* Assignment
Find how many lines below hold "rows", and give that number as the entire answer.

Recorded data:
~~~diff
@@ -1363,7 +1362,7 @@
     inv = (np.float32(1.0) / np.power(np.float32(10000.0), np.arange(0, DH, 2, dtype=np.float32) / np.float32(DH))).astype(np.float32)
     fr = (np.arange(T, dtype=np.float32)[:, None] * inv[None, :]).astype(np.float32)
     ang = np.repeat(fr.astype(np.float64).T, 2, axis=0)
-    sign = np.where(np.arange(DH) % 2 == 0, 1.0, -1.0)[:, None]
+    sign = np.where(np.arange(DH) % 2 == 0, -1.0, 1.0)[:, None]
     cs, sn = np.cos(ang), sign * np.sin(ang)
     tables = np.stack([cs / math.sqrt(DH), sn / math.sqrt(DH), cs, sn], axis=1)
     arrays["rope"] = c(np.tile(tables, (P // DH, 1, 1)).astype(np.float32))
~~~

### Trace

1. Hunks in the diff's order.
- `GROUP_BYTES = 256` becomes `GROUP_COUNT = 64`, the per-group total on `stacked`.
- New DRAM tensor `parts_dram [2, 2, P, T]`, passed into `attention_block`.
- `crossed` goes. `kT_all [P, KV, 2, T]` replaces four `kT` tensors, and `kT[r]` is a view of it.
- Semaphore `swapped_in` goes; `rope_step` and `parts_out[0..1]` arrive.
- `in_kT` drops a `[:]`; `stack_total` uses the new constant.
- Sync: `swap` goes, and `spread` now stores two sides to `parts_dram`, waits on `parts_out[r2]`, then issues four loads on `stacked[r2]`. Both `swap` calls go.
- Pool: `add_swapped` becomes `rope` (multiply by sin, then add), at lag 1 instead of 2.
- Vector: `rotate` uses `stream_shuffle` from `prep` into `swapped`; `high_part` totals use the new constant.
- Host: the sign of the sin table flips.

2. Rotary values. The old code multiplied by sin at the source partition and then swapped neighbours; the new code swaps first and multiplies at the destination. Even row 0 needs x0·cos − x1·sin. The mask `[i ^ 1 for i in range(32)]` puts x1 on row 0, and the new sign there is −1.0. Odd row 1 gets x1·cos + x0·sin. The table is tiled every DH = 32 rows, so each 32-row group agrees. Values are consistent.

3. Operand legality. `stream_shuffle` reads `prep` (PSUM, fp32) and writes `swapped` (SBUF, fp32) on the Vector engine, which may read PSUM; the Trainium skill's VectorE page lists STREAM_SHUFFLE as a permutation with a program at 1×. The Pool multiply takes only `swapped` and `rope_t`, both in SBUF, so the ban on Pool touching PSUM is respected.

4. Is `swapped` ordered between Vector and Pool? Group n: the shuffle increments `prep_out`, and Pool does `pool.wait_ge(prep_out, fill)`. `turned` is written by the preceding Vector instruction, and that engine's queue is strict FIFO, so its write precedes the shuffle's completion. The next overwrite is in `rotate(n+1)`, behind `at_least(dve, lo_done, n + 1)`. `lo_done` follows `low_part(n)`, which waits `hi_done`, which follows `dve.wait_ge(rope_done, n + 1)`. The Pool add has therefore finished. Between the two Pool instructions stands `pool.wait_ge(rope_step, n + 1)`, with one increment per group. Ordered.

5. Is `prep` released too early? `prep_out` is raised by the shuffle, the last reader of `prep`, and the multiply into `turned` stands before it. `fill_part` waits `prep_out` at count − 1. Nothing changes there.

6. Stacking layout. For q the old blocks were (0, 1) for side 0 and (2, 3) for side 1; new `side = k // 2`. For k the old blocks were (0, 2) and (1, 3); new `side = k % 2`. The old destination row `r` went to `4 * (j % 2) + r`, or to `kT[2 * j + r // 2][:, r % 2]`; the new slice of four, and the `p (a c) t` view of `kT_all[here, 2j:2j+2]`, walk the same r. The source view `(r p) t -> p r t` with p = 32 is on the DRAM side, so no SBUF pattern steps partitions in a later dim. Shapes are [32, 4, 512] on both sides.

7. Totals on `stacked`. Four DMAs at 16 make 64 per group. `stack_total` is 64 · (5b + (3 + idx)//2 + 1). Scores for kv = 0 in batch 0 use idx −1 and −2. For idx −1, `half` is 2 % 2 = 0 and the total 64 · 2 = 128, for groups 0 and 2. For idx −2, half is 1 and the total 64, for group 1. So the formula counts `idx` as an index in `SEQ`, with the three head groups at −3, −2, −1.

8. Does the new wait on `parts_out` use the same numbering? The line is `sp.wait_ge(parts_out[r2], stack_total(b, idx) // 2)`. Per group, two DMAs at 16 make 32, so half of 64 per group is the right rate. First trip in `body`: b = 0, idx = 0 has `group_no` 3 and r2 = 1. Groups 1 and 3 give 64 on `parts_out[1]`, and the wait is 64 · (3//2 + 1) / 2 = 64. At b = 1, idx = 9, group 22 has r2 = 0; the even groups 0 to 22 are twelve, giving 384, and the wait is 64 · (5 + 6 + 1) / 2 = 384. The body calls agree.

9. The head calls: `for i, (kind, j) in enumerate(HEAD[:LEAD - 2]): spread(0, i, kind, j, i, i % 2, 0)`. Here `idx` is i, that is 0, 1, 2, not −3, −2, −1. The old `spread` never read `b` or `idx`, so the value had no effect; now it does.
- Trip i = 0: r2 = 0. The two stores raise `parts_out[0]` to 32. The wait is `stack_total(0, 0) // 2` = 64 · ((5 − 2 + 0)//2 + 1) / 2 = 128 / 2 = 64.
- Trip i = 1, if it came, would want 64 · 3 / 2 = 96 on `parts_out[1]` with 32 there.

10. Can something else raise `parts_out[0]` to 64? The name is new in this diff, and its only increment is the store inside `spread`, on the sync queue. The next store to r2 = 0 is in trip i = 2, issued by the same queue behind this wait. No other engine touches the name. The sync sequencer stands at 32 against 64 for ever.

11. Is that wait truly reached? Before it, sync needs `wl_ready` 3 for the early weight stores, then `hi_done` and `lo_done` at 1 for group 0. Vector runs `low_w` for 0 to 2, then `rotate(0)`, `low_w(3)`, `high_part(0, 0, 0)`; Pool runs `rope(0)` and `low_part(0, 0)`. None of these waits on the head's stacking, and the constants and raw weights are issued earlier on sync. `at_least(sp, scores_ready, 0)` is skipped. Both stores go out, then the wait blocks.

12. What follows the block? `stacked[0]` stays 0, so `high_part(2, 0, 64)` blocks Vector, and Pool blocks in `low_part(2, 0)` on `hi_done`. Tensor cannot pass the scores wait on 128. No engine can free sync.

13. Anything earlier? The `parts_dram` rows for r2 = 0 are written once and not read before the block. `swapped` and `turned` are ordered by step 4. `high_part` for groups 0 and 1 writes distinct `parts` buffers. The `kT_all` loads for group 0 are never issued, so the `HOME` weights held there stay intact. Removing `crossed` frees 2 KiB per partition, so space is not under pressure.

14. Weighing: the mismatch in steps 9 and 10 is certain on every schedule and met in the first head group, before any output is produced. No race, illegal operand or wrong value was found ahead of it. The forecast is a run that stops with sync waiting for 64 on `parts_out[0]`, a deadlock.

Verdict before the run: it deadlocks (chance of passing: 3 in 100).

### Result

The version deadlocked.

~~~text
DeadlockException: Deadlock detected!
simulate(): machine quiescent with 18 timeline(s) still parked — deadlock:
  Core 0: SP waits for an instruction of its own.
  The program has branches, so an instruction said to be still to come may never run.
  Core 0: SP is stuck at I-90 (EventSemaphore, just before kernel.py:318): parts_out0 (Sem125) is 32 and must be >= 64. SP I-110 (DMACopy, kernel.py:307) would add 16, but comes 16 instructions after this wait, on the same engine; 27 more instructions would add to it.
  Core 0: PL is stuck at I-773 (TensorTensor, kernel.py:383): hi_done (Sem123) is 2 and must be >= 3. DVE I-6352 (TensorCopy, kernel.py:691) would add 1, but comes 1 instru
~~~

...

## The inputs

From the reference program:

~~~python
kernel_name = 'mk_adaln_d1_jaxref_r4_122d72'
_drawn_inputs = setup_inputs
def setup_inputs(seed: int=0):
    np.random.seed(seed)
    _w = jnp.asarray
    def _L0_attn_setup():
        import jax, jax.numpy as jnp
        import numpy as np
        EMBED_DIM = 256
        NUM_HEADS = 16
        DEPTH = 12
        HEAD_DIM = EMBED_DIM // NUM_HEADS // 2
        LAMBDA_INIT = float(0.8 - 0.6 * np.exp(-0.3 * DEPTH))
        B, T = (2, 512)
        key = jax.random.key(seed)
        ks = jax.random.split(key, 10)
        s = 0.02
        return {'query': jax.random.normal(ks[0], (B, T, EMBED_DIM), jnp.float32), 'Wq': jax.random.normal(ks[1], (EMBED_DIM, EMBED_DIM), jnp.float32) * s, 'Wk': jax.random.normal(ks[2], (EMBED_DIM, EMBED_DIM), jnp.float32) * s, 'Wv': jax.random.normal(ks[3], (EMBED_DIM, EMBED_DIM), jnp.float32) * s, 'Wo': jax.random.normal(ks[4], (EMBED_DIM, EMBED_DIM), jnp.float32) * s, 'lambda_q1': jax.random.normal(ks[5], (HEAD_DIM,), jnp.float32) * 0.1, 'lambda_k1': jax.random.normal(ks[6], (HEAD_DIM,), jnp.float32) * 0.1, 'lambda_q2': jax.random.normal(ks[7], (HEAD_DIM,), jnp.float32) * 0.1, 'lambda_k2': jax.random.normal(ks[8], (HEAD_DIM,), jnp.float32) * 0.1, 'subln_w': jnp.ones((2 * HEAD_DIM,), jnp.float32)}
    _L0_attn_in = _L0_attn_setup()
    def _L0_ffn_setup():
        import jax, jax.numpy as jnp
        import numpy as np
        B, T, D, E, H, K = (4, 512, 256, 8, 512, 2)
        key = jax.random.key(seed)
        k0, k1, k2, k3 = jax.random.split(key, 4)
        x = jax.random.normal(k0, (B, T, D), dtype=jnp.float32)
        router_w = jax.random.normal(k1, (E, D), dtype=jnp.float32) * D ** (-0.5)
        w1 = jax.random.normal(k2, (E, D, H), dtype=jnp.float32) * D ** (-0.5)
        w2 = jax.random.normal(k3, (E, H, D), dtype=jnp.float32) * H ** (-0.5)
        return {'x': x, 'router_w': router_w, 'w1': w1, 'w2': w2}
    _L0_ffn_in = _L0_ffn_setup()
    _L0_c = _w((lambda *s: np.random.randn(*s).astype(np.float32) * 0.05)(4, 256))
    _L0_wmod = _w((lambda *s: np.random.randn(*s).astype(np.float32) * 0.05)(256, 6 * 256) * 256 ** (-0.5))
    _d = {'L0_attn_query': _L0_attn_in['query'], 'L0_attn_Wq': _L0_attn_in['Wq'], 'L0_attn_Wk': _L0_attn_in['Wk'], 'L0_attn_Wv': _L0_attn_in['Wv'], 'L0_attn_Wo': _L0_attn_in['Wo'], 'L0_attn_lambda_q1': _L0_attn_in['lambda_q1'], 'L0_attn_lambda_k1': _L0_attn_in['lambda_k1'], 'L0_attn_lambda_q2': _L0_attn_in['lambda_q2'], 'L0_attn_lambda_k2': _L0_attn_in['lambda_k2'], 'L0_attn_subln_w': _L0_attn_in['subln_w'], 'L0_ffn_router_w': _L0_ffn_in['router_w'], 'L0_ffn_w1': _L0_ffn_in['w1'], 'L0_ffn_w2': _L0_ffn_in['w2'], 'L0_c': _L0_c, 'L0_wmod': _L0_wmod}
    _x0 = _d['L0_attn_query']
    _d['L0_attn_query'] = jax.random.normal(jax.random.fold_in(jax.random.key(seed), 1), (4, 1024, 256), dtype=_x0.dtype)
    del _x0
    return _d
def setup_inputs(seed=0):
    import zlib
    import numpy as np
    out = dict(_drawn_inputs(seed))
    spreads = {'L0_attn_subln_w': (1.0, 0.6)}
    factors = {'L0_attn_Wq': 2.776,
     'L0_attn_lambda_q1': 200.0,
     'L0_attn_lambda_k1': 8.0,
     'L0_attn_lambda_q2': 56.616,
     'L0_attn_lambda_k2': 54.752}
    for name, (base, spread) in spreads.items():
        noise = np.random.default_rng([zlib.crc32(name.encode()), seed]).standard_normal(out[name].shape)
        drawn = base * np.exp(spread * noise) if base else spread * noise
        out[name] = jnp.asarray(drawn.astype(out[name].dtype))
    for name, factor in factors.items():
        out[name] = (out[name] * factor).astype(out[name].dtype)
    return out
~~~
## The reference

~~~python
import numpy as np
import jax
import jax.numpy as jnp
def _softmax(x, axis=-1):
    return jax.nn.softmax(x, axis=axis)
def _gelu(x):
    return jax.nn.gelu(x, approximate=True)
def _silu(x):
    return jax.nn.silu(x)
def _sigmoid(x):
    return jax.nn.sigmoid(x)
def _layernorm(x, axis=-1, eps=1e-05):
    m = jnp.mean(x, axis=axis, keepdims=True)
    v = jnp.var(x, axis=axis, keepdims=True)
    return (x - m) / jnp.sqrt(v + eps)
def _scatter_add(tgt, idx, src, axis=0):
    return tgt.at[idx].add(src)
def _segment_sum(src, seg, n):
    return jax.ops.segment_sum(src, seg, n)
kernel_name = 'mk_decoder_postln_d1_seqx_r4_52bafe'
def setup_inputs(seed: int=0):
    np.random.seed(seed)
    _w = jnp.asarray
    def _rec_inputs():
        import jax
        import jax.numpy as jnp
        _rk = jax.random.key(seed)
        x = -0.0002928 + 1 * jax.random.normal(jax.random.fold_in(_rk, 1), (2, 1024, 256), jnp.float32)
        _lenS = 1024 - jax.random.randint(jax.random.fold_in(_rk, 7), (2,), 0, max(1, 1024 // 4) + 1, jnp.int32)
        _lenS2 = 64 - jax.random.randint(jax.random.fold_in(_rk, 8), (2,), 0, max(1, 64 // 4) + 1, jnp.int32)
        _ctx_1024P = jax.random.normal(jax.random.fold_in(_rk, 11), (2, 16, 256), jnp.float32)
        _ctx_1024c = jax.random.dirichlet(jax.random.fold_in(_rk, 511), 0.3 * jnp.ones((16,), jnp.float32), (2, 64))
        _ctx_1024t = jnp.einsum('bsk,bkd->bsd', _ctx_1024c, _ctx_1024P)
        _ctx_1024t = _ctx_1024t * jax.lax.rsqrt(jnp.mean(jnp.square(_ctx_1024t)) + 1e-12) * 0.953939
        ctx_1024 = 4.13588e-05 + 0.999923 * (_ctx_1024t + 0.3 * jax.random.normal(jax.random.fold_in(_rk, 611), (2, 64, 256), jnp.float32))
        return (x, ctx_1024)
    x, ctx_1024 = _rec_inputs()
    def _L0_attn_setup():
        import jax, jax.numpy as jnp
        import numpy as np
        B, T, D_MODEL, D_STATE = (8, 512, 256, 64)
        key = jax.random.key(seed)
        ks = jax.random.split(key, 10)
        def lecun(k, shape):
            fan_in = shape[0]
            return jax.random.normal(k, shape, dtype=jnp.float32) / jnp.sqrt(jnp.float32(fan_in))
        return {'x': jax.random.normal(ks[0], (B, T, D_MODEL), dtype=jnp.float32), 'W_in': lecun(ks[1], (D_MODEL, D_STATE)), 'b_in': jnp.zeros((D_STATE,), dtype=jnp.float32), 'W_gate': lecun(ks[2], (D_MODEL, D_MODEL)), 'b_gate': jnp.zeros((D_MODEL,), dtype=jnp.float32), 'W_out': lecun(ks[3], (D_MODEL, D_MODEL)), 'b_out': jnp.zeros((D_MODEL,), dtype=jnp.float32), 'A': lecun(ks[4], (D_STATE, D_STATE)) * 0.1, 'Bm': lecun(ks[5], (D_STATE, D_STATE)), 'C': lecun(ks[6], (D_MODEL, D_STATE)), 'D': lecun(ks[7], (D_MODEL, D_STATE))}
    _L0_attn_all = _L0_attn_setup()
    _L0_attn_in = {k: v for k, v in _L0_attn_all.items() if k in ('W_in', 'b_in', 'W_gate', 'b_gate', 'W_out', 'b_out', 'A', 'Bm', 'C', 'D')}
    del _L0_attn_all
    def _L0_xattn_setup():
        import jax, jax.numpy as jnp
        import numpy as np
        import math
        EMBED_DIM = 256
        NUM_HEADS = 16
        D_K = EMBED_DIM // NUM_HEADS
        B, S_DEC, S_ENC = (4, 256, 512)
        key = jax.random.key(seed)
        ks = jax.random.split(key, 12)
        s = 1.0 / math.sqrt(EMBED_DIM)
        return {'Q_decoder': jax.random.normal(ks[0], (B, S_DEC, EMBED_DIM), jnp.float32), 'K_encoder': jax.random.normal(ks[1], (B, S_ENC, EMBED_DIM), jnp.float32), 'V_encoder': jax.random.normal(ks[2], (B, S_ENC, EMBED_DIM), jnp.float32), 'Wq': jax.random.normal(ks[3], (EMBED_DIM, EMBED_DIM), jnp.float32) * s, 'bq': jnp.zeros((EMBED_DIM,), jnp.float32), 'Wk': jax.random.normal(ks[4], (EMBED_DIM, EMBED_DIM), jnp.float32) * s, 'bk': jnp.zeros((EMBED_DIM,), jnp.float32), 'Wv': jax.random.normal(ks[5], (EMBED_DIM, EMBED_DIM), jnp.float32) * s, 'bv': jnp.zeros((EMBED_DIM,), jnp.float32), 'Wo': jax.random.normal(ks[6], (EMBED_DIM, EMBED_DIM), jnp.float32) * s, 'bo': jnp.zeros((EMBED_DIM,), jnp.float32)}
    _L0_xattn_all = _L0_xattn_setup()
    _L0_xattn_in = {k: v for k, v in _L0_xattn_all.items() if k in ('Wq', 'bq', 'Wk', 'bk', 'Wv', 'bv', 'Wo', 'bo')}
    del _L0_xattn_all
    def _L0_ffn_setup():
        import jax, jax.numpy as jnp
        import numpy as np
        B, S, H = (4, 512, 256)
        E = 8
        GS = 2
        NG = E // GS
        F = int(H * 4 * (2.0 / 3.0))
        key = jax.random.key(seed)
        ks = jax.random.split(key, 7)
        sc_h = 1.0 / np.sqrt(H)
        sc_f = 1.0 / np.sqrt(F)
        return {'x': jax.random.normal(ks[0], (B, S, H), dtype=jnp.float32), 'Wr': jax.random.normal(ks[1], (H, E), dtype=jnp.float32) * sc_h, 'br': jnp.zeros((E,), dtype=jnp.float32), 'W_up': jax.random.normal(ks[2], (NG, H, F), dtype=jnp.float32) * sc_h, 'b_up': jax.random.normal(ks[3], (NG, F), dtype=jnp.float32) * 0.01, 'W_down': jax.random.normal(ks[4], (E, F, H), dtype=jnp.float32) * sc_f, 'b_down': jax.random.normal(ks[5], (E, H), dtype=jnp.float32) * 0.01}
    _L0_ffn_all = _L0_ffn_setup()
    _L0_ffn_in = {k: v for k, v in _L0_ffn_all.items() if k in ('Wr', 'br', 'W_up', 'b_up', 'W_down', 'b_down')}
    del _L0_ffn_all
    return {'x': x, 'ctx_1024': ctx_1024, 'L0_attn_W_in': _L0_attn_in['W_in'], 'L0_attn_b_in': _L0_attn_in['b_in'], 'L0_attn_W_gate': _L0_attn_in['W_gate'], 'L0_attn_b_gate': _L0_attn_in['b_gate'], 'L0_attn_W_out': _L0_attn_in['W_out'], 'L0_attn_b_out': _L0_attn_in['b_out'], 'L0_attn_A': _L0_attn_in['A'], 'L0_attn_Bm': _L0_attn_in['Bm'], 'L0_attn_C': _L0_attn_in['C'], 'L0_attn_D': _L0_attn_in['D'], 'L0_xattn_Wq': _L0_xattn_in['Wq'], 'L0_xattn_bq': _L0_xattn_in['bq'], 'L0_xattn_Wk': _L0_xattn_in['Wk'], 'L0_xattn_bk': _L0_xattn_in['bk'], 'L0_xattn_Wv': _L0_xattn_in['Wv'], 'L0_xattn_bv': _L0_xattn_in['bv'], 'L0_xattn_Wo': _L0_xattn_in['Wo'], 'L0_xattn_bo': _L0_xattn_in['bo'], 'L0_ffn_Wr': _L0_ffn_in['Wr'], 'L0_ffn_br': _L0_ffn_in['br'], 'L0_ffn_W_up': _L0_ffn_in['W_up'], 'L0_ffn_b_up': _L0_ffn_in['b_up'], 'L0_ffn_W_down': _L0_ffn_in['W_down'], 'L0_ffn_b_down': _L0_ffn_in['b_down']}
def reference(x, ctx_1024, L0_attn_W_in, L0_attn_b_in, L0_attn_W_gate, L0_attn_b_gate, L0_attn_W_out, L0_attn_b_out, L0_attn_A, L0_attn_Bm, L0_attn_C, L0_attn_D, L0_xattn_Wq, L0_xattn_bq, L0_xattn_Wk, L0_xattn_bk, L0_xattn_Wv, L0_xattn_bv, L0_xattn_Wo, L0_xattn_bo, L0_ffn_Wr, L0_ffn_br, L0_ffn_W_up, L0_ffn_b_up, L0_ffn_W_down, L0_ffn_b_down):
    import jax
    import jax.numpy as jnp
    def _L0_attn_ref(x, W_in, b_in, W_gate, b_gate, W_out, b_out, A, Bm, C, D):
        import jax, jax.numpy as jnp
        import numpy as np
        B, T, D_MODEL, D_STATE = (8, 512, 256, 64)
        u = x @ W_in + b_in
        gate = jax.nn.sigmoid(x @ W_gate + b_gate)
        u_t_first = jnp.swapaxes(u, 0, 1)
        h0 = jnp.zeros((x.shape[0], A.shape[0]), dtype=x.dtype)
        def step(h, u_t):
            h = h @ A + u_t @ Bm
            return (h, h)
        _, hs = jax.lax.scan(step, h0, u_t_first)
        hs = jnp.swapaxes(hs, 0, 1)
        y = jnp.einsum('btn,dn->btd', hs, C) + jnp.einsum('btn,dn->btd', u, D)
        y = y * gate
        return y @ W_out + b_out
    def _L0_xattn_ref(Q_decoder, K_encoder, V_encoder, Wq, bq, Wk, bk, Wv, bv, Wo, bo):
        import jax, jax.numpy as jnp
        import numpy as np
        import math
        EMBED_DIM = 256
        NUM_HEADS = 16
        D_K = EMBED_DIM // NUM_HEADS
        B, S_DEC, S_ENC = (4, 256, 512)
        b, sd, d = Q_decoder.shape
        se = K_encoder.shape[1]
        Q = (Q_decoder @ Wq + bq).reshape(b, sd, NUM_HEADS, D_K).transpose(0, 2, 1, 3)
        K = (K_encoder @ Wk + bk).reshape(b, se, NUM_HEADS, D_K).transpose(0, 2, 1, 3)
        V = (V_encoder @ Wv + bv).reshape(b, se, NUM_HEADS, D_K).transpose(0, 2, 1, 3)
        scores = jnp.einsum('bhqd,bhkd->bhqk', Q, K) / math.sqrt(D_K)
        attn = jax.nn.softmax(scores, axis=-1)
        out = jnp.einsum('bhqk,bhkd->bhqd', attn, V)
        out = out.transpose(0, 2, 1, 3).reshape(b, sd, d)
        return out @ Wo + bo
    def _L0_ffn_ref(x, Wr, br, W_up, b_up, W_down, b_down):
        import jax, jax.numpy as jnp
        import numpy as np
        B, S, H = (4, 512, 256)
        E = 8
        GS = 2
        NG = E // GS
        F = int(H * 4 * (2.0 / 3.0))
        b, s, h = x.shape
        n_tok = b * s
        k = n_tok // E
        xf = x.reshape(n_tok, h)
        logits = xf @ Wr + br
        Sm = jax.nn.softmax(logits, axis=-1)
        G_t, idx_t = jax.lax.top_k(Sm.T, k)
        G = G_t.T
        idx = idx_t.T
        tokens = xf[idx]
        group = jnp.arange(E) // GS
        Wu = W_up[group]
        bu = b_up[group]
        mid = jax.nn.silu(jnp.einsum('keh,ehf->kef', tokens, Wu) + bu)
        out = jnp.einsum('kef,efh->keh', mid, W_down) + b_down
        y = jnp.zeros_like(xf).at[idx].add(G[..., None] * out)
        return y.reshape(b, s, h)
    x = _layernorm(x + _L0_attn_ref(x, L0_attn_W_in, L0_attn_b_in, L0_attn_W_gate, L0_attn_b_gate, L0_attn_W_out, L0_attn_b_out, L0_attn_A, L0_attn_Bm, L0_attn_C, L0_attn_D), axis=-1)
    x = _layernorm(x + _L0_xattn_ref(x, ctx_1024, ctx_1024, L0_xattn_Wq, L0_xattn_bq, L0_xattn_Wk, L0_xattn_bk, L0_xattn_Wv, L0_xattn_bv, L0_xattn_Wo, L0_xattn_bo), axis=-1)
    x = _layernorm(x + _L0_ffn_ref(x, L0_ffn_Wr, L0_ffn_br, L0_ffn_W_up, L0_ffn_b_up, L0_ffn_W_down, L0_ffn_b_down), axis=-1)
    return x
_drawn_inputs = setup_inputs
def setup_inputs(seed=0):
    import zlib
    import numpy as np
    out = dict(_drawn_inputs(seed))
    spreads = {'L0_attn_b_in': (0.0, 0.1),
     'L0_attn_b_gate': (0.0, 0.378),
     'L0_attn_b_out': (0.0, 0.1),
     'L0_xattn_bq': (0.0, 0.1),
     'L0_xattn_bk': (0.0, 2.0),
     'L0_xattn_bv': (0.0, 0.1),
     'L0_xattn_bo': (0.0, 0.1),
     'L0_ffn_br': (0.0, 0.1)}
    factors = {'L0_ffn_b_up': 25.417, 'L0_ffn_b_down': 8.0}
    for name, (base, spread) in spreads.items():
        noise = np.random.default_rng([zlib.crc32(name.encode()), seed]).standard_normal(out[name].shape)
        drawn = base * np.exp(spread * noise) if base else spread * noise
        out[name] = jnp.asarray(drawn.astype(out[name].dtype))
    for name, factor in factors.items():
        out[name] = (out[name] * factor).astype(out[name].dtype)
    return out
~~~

* Solved exercise
2